Maddeningly, Cox clearly understands the perils of an absent opposition. “Having a single-party supermajority govern every branch of government throws the checks and balances crucial to representative democracy off kilter. It renders democracy impotent,” he writes.

And he correctly points out structural problems in the governing system that give power to rich and powerful people and interest groups. He shows how California legislative districts are so big—by far the most populous of any in the U.S.—that every lawmaker must raise millions to run for office. He details a “pay to play” campaign finance system that allows businesses, unions, and rich people with state contracts to give money to the very same lawmakers who make financial decisions. And he recounts how the outsized power of donors prevents Californians from turning their grand ambitions and good intentions for better education, health care, and housing into reality.

“The key to solving these problems,” he writes, “is to fashion solutions that reflect good practice and policy, forged by intelligent and well-thought-out tradeoffs, that have the effect of helping the vast majority of our people rather than favoring a narrow interest or group.”

But you’ll read in vain for a detailed Cox proposal full of well-thought-out tradeoffs or compromises on major issues. And that’s not the only contradiction in the book. Cox rightly bemoans the politics of personal attacks—personality and cultural wars distract us from deeper problems. Yet he still chose The Newsom Nightmare as his title.

The bigger problem is that Cox can’t elucidate what a California opposition could stand for. His book is all over the place—there’s Ronald Reagan nostalgia, blasts at local bureaucracy, contradictory calls both for tougher regulation and lighter regulation of business, and a bunch of word salad about immigration that might only make sense to frequent Fox News viewers.

There’s also a confusing ending about the national peril of what Cox calls “Californication,” which seems to be about many things but does not have anything to do with an old David Duchovny series about sex in our state.

Cox does draw some blood when he writes about the abusive tactics of trial lawyers and the distorting power of the state’s public employee unions, which saddle government budgets with unsustainable pensions. But he never offers a clear solution to the tricky question of how to take away benefits that are legally guaranteed.

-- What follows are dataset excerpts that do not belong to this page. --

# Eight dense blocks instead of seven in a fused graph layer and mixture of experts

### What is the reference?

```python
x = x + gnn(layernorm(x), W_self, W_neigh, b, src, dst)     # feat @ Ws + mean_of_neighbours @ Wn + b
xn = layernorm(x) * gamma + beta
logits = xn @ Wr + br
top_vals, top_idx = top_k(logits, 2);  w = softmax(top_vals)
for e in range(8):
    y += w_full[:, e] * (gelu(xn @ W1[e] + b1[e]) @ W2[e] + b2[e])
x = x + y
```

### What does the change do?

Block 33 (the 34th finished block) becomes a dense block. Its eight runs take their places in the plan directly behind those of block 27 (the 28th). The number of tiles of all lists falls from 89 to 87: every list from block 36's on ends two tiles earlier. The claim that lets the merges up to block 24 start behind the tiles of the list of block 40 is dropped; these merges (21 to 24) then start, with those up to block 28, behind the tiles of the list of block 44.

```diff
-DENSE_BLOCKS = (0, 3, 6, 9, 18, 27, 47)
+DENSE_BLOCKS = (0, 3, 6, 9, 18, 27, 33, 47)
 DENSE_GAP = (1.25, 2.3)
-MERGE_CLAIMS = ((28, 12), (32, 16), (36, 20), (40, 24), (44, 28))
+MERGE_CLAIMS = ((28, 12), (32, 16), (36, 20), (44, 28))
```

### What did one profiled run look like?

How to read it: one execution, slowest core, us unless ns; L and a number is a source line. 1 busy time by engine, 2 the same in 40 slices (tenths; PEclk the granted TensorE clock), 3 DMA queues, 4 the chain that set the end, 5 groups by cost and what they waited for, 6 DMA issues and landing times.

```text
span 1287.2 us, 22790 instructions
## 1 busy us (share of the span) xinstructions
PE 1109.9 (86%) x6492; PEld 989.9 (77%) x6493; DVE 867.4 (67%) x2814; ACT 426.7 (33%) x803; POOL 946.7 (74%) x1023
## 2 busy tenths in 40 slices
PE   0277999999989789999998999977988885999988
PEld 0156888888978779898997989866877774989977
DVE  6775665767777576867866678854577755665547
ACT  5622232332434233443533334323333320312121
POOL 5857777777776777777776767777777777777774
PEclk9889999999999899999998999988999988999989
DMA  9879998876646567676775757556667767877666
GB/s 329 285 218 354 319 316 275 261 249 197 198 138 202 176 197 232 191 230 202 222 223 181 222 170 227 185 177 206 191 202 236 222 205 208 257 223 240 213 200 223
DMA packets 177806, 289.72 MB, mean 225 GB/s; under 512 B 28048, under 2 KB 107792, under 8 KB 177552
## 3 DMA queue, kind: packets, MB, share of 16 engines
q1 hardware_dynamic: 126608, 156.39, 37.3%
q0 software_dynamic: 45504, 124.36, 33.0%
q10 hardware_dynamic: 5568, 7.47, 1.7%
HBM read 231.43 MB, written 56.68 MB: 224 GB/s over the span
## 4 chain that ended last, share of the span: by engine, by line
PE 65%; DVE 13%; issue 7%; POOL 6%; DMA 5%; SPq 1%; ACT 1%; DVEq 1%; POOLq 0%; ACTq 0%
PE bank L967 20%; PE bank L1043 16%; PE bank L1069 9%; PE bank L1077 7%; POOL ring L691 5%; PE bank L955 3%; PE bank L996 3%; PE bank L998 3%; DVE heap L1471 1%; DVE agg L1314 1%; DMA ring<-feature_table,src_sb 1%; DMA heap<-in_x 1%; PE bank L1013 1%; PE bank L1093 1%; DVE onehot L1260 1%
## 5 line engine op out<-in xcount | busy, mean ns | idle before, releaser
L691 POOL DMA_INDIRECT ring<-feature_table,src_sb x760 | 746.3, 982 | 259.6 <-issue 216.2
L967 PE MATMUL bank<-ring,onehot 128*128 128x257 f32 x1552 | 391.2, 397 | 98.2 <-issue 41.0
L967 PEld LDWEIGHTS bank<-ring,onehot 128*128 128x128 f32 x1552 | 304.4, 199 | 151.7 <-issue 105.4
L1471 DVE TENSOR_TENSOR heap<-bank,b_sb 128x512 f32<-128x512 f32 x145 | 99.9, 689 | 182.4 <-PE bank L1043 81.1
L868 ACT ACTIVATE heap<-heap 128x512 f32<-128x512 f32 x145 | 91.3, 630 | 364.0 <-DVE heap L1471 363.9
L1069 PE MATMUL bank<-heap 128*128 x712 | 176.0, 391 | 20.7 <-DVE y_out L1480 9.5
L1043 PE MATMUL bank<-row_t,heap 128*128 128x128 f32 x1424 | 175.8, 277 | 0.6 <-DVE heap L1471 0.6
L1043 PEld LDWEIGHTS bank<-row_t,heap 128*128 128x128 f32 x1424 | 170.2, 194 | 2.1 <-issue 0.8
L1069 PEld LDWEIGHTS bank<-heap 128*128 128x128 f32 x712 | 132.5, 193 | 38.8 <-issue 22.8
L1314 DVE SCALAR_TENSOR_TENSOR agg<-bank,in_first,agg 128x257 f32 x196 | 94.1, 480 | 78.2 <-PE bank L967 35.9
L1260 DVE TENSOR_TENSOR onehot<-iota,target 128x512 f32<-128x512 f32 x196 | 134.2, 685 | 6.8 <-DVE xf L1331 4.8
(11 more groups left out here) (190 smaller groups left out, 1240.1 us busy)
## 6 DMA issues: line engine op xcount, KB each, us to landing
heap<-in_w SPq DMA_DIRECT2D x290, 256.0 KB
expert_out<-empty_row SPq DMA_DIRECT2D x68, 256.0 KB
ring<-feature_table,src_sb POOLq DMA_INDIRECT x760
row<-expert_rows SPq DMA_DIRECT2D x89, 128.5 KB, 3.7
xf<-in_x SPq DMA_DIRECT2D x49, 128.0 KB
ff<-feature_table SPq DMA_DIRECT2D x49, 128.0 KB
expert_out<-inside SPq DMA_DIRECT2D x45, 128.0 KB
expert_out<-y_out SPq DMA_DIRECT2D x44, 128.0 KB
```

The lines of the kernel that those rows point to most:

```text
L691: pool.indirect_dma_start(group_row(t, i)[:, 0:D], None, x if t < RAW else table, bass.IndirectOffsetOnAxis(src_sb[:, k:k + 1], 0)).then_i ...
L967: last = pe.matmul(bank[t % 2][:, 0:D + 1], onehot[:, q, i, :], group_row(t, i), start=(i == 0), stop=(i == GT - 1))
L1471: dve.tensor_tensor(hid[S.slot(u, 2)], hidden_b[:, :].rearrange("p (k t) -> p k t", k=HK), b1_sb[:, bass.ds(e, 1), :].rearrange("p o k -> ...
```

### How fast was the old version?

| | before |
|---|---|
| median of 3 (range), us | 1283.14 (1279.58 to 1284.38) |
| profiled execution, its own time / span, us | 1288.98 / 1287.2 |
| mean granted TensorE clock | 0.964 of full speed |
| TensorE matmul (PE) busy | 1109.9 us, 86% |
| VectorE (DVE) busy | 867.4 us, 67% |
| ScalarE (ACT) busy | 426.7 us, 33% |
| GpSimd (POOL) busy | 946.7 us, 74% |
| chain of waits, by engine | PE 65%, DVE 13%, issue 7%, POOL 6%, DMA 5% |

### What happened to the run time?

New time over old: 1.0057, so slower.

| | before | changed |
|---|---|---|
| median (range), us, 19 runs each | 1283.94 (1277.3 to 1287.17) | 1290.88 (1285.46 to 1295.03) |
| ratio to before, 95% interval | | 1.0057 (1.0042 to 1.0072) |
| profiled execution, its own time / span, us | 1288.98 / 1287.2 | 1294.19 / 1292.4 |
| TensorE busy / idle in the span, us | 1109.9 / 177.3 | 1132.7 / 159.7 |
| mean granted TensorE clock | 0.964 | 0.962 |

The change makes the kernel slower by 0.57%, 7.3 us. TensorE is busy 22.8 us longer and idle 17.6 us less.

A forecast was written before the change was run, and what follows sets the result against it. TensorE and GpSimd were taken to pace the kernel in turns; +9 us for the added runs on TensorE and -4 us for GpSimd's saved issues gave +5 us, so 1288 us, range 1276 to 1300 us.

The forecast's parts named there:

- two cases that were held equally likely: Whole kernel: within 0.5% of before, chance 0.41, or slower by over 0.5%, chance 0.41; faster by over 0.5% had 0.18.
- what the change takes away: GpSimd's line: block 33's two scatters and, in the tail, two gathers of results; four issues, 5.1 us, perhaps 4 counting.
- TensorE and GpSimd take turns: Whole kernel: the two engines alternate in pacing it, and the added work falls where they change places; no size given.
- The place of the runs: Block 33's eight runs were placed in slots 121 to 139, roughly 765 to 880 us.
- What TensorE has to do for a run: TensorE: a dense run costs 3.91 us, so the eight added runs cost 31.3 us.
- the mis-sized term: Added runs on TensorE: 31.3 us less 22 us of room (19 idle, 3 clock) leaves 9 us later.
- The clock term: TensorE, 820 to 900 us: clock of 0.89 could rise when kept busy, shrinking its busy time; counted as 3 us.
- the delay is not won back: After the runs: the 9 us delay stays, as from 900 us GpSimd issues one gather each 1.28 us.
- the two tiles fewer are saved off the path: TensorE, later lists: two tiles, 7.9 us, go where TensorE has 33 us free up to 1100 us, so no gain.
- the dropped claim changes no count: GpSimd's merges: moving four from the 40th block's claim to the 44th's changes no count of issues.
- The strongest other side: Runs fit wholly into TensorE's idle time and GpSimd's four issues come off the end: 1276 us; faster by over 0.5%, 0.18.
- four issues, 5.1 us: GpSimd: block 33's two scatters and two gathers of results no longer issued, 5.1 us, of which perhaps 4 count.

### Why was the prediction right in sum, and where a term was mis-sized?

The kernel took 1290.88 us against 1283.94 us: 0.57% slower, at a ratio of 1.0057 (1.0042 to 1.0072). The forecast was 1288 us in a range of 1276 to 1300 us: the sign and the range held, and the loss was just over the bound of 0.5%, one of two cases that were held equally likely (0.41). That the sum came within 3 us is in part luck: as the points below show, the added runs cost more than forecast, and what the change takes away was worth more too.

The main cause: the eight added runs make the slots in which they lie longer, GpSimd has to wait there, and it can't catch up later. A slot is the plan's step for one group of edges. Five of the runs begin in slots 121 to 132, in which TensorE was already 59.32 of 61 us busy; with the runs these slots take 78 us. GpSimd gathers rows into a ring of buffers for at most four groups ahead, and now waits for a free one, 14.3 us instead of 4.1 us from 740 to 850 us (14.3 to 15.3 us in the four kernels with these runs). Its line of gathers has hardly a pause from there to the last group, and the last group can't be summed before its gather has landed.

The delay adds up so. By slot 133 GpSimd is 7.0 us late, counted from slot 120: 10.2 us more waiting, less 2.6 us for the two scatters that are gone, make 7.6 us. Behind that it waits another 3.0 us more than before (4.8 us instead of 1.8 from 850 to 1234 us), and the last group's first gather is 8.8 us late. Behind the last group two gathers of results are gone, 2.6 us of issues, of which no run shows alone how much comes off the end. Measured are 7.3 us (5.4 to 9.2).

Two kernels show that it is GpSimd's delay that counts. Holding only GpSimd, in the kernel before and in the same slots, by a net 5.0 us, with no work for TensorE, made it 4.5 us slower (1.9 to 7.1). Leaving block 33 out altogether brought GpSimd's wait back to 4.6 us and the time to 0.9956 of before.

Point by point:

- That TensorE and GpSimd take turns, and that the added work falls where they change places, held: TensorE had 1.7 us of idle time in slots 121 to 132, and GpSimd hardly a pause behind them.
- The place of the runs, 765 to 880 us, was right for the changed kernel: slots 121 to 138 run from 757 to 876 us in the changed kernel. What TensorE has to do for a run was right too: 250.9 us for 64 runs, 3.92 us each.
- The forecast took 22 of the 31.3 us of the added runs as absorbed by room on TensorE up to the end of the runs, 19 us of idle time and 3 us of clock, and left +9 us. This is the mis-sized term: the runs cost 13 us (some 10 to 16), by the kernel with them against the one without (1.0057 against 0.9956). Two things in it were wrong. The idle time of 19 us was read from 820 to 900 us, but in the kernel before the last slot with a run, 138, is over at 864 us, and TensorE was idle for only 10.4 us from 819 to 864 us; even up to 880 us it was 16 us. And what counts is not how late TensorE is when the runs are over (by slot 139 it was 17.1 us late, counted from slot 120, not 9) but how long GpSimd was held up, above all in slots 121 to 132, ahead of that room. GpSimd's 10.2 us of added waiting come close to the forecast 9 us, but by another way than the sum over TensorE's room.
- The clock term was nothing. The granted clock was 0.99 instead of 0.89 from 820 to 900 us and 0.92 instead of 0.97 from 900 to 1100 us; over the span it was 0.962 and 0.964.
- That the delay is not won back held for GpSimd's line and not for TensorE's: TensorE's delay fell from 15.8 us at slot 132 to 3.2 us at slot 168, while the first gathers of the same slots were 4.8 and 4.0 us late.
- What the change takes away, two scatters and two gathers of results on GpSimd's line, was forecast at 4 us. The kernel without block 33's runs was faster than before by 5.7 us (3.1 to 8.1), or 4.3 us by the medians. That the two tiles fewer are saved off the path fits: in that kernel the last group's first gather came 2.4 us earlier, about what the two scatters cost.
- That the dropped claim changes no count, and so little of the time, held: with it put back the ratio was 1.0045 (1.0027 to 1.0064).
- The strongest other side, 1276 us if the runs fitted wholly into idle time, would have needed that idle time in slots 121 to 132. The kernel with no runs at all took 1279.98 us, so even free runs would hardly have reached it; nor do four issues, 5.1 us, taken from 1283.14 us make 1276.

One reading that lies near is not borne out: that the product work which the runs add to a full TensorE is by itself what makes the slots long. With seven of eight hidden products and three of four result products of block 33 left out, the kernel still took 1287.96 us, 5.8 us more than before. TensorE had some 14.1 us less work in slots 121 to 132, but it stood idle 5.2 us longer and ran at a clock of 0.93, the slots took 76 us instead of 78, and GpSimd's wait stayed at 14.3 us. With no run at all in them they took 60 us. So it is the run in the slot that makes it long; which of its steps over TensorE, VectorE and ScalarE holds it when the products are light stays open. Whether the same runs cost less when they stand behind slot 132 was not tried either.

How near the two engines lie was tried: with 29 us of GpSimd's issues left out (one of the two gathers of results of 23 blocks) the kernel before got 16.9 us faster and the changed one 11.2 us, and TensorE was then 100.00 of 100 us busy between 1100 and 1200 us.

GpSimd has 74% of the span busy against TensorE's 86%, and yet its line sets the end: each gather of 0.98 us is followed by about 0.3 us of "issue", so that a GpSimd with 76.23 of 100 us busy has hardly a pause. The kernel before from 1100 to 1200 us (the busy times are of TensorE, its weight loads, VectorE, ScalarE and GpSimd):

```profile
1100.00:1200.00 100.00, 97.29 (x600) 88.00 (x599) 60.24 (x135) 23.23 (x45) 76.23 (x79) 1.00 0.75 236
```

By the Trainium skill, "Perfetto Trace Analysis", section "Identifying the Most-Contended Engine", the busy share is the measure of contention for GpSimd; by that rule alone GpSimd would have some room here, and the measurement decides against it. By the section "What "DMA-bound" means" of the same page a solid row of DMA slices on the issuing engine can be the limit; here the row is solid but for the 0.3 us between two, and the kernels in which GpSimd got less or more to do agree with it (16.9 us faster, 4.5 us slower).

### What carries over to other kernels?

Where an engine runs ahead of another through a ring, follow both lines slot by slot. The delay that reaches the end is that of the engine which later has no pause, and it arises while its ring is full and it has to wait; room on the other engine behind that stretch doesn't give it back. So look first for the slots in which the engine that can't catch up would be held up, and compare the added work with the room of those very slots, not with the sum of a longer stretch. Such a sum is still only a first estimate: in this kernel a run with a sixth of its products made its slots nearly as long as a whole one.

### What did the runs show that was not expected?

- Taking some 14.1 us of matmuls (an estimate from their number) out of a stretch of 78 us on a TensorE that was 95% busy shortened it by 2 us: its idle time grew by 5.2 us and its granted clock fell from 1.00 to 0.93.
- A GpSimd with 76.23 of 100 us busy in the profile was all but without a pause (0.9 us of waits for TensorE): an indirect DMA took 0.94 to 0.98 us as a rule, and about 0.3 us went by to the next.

He also takes a few swipes at his own party but doesn’t explain how someone might bring Republicans back to relevance in California.

Cox’s failures of coherence wouldn’t be worth mentioning, except that there is another gubernatorial election scheduled for 2026. And already, a half-dozen Democratic politicians—all with long experience in politics and little record of governing success—appear to be running for the office.

There is, as of yet, no clear opponent to these insider Democrats. And there is no one offering a clear prescription for how to change California’s structure so that people in our progressive state finally get the progressive solutions they’ve been promised—higher wages, high-quality healthcare, stronger schools, and affordable housing.

Perhaps someone will step forward to provide real opposition and offer a compelling vision for how to fix the state’s broken governing system and deliver more and better services.

Or perhaps Californians who want a change will be stuck with someone like John Cox, again.